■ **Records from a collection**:
######
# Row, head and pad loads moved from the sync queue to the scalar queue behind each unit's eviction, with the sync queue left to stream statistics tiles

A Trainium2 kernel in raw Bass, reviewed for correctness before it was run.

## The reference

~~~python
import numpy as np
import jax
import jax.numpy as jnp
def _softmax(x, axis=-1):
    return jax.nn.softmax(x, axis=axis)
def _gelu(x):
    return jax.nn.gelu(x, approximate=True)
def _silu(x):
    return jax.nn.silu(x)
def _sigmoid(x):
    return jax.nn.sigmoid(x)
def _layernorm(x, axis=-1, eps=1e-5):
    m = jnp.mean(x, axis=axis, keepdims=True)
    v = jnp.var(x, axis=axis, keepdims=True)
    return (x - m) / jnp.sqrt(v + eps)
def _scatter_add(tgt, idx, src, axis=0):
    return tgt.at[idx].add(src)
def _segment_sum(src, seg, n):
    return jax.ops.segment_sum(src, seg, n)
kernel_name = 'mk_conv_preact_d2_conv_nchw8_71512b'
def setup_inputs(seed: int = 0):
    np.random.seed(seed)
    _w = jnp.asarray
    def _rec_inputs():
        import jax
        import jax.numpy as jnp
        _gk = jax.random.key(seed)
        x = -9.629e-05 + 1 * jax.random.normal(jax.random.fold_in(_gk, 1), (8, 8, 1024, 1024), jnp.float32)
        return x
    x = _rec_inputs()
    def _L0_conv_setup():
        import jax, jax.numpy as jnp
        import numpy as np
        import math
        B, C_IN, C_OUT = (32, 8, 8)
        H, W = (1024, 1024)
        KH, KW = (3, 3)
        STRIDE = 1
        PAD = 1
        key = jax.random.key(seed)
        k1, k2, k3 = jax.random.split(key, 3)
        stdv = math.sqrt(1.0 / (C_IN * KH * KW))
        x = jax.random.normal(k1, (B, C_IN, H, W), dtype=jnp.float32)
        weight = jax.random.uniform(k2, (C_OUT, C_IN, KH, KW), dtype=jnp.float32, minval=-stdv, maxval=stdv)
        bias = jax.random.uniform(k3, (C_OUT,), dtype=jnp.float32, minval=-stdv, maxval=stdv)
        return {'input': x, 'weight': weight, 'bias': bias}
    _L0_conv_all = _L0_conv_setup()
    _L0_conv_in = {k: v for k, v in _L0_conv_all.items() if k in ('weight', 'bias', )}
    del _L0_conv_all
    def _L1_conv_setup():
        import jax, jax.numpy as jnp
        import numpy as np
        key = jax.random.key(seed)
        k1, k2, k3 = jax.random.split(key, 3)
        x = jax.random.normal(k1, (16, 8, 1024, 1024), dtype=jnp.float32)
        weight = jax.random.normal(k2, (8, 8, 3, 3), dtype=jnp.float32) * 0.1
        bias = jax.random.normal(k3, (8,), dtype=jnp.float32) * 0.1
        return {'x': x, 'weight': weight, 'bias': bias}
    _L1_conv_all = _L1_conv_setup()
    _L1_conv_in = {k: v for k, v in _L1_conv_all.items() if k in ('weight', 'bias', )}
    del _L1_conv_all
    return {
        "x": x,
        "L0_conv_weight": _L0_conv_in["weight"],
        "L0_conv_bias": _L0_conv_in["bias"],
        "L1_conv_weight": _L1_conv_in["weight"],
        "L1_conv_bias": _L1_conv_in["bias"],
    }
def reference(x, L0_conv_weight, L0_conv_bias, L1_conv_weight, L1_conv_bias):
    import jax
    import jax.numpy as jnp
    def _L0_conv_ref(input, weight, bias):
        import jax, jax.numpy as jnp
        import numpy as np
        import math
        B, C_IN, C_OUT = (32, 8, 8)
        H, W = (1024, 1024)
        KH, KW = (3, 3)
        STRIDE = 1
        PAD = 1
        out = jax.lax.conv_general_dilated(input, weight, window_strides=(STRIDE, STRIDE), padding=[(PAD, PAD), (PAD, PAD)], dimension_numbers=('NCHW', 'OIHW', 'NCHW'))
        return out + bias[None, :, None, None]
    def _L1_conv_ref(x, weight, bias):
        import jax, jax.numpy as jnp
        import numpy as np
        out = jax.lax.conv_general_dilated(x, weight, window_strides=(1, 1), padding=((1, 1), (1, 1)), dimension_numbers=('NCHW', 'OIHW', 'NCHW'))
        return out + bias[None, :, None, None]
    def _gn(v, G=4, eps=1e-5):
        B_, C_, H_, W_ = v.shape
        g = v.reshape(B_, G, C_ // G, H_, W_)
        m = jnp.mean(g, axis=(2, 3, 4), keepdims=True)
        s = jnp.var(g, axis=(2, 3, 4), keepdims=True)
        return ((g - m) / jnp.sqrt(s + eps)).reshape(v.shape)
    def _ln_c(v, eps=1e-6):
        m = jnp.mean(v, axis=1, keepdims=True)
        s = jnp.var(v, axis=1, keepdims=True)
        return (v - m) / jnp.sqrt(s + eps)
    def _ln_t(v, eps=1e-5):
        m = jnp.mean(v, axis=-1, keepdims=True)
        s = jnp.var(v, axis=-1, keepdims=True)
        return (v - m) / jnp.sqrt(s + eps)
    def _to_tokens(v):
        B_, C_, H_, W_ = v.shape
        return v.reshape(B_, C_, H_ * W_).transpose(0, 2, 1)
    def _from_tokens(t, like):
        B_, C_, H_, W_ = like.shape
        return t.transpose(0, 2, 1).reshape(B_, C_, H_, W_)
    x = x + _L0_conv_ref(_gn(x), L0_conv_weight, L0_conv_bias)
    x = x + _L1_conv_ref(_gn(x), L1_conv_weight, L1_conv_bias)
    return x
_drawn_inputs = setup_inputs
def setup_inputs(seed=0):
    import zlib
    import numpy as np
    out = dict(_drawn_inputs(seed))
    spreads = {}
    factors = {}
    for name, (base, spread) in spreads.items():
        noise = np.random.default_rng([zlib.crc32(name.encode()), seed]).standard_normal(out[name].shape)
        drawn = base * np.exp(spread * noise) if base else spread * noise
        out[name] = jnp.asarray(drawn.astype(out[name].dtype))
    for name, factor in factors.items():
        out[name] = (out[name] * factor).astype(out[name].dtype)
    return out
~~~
######
Your response should be the lines of the entries above that include the string "asarray".

    _w = jnp.asarray
        out[name] = jnp.asarray(drawn.astype(out[name].dtype))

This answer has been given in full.